Gas Demand in the U.S. is Faltering
Wind and solar are getting so cheap that new renewable generation is undercutting the marginal cost of running existing fossil fueled plants everywhere. Gas demand in the U.S. power sector was already nearing its peak, and new incentives included in the Inflation Reduction Act (IRA) are further turbocharging clean energy deployment. Given this long-term trend, there is enormous financial risk in continuing to invest in gas.
Even before passage of the IRA, one analysis found that 90% of all planned U.S. gas-fired power plants (representing $70 billion in investments) are at risk of becoming financially obsolete by the mid-2020s, well before they reach the end of their assumed economic lives. The financial carnage arrived first for the gas turbine suppliers, like GE and Siemens, whose businesses endured deep slumps as the energy industry shifts to renewables and the market for gas turbines crumbles.
Exports Won’t Save the Gas Industry
Oil and gas producers have been counting on exports of liquefied natural gas (LNG) to prop up demand and justify massive new fossil fuel infrastructure investments.
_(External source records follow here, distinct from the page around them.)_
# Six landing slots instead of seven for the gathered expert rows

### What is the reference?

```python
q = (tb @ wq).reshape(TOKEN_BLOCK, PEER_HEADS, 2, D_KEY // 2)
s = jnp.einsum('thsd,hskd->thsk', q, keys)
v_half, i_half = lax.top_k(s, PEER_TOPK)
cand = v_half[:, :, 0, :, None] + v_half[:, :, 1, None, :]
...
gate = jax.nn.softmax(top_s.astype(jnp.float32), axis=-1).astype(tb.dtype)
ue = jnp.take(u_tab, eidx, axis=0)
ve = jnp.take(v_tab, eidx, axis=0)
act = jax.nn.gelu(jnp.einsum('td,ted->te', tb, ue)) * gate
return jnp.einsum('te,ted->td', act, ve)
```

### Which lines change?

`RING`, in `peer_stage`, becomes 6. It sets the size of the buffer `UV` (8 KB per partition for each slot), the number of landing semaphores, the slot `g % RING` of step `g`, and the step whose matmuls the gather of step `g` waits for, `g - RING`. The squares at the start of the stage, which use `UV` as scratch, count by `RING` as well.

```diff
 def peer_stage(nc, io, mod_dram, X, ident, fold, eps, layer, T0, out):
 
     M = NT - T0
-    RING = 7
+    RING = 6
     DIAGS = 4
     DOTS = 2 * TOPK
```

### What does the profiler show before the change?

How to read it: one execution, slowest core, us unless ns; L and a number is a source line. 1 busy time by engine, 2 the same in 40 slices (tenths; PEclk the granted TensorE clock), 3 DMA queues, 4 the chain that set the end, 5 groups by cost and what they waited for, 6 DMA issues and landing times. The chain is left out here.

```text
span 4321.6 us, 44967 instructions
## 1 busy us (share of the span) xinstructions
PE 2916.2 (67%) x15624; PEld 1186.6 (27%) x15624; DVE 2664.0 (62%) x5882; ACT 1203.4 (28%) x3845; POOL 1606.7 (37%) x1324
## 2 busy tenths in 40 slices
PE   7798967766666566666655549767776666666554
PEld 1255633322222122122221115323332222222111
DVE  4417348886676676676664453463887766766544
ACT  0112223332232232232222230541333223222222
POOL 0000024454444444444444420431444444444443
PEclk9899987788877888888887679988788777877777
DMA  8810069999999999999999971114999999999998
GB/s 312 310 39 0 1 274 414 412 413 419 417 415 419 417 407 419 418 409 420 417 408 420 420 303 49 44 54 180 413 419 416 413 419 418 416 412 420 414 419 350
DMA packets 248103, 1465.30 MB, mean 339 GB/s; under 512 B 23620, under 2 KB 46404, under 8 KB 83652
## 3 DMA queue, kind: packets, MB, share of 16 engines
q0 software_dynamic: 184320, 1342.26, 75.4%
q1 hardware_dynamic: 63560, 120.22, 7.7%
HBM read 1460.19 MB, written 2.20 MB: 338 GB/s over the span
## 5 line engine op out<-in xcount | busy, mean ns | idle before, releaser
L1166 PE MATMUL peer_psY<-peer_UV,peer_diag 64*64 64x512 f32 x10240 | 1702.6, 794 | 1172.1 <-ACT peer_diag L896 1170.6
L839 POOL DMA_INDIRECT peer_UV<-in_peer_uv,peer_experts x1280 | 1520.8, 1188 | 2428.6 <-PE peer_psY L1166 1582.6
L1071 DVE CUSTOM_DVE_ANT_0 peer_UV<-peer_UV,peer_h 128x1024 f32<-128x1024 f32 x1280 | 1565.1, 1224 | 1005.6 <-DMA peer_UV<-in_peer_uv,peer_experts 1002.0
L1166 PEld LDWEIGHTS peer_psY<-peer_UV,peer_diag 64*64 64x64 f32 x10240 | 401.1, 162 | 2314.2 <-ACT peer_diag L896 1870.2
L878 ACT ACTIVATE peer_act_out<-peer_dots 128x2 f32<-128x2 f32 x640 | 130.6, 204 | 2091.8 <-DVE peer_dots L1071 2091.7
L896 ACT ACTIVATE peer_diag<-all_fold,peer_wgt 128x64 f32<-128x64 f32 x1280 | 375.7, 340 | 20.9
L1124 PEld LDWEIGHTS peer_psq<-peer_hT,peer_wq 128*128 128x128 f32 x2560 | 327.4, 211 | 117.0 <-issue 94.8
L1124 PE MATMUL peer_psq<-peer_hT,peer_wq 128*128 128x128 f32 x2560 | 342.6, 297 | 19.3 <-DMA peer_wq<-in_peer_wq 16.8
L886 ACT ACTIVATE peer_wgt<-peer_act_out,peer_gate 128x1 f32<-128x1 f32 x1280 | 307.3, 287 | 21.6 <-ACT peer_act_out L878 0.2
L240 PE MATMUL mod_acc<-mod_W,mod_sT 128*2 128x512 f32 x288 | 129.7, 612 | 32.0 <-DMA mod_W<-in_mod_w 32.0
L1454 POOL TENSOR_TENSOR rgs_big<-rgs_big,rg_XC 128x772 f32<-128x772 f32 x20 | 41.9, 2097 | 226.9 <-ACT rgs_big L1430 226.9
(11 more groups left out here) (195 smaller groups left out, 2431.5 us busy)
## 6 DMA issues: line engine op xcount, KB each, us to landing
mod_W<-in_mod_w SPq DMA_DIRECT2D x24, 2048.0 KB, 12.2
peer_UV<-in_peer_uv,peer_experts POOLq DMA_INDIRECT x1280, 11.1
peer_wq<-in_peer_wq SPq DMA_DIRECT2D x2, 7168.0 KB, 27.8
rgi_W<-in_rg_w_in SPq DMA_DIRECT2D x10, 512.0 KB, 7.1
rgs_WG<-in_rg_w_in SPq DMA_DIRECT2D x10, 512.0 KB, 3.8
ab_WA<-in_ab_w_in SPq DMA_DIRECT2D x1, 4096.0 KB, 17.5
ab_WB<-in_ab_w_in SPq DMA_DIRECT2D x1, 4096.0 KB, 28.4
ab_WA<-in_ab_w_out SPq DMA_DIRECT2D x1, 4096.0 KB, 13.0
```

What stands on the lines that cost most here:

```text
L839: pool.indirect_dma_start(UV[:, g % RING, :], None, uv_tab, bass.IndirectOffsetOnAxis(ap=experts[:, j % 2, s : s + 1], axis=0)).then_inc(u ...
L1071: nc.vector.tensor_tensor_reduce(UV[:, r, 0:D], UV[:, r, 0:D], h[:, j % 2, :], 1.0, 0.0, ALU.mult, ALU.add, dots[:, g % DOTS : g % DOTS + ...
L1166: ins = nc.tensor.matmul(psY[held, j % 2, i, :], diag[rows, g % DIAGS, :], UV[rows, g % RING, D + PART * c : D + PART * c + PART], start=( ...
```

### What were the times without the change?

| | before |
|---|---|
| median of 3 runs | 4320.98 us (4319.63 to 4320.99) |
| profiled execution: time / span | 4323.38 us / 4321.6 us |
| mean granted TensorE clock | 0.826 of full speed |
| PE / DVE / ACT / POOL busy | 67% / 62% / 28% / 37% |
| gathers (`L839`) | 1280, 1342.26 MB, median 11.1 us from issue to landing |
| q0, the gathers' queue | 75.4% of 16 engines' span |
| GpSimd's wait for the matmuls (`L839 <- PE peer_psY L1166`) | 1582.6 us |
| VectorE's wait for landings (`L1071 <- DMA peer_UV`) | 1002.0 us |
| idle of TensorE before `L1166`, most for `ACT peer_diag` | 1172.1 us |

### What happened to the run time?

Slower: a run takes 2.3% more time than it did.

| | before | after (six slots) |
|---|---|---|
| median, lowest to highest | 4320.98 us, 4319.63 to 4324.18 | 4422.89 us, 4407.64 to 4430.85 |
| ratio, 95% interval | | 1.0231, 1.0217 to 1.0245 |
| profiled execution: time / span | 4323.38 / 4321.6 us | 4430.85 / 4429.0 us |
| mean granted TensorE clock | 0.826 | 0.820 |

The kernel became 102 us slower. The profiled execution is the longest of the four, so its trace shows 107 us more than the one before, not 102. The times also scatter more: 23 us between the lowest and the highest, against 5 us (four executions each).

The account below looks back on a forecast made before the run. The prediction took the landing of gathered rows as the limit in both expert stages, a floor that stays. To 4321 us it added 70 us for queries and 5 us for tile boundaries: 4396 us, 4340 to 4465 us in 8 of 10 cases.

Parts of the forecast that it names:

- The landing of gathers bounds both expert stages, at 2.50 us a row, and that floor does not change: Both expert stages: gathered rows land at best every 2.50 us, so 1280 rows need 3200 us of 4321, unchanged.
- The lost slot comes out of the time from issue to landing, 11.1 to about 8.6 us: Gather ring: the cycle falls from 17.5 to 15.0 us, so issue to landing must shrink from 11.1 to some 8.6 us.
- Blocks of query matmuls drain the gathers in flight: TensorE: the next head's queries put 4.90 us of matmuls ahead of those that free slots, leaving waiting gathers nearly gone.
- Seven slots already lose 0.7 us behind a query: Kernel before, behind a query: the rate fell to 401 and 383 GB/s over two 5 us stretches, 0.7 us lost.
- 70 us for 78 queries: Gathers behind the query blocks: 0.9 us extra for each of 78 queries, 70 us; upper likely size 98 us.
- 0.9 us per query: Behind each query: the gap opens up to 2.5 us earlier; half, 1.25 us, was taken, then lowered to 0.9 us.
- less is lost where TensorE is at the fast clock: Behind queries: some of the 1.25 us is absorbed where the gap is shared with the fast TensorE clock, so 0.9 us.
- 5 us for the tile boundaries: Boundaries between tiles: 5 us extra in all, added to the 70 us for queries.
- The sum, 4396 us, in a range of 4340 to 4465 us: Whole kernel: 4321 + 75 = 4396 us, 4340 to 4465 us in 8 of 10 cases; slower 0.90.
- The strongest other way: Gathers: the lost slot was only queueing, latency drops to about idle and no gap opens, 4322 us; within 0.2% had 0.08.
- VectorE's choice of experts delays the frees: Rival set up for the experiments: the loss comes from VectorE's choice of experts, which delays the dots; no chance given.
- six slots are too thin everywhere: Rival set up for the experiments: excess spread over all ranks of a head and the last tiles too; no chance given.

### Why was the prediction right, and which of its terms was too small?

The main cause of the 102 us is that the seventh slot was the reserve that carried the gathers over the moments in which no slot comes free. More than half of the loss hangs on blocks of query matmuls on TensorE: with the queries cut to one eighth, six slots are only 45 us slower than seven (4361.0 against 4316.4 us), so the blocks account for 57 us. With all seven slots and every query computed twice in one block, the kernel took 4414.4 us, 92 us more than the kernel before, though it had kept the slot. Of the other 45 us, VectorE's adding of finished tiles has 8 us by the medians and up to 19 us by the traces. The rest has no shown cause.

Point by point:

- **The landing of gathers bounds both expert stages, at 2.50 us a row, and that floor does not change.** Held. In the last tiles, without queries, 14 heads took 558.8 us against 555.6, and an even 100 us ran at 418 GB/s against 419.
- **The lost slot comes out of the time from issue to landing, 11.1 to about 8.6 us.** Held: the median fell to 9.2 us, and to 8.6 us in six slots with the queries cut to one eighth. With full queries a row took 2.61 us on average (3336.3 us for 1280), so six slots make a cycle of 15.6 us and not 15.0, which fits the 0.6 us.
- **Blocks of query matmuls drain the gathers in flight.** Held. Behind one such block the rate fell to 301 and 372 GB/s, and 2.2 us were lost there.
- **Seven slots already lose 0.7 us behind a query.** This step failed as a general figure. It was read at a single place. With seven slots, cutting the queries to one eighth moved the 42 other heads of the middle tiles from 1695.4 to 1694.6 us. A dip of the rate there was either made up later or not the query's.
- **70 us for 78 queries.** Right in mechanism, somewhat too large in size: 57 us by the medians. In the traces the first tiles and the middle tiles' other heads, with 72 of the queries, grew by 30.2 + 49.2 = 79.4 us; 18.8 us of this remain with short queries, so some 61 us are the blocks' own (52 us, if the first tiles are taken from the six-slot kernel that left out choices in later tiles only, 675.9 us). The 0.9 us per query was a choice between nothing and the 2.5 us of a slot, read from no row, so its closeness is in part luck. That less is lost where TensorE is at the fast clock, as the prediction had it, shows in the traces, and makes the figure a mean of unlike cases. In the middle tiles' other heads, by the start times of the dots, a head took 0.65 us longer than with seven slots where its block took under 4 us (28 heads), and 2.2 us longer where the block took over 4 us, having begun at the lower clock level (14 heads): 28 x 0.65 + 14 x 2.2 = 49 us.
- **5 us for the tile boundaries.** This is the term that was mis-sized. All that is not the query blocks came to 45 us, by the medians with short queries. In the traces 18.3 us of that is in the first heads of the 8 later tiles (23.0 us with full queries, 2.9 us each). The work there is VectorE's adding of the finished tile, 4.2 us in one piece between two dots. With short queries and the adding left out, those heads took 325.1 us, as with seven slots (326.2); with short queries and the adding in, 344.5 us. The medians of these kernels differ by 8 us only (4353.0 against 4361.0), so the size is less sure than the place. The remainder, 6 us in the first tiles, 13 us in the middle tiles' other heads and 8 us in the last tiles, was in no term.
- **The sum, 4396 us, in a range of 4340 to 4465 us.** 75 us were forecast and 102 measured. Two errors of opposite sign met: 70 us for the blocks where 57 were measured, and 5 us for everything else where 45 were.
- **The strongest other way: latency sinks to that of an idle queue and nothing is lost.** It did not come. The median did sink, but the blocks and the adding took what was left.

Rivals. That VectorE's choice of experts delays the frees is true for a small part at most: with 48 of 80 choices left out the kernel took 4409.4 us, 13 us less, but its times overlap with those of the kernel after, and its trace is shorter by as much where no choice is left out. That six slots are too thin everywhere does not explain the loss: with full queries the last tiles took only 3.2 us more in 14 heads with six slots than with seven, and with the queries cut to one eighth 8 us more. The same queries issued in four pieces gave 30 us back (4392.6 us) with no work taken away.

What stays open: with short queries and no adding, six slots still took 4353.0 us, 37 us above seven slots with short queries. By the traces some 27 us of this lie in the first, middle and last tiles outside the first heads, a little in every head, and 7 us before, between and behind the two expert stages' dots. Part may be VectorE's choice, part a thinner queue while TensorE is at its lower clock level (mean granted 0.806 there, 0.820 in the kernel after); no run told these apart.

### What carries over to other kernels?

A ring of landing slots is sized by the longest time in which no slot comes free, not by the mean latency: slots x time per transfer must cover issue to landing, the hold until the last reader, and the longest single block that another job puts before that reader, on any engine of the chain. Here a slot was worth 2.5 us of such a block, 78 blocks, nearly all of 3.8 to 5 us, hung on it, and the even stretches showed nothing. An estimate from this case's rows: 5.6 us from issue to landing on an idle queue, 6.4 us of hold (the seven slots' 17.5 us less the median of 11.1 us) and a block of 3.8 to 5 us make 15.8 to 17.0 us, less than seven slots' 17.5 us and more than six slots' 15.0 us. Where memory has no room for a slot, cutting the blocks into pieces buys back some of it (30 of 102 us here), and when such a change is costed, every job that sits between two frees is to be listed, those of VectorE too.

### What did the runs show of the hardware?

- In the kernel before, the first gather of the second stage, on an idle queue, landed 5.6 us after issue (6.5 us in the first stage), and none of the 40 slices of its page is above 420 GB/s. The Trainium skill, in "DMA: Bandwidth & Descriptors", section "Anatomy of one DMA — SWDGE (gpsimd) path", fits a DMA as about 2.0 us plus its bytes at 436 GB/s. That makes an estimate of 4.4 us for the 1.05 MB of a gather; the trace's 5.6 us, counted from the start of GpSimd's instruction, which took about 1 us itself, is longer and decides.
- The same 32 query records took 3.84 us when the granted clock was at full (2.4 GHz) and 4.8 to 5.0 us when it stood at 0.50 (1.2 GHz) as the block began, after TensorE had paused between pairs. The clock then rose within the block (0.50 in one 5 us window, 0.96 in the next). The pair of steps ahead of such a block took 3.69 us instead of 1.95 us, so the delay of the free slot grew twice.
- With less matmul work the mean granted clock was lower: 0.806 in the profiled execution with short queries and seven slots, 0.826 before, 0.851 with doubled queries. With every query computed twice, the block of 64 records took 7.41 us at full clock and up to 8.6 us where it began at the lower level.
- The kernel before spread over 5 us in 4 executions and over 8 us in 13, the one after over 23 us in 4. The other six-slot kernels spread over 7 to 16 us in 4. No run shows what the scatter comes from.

It is an increasingly dubious assumption.
Europe’s demand for gas imports surged in 2022 after Russia shut off its pipelines, sending prices for LNG cargoes to record highs. Despite generating massive short-term profits for the gas industry, the extreme cost and price volatility risks have undermined the fuel’s future. The unaffordability of LNG has led to blackouts in Bangladesh and Pakistan and created permanent demand destruction in both Asia and Europe. As a consequence, even conservative estimates now expect that global gas demand will peak in the 2020s.
Pipelines Face an Equally Perilous Future
Pipeline owners face similar financial risks. As clean energy increasingly dominates power generation, utilization of new gas pipelines could be cut by between 20% and 60% by 2035, potentially producing a “death spiral” for their owners.
Significant transition risks also confront gas distribution utilities. According to one estimate, as much as $180 billion in distribution infrastructure could be stranded as electrification continues to displace gas use in buildings.
Plastics Won’t Save the Industry Either
The surge in gas production from U.S. fracking has expanded the market for ethane, a component of gas sold as a petrochemical feedstock and used for producing plastics.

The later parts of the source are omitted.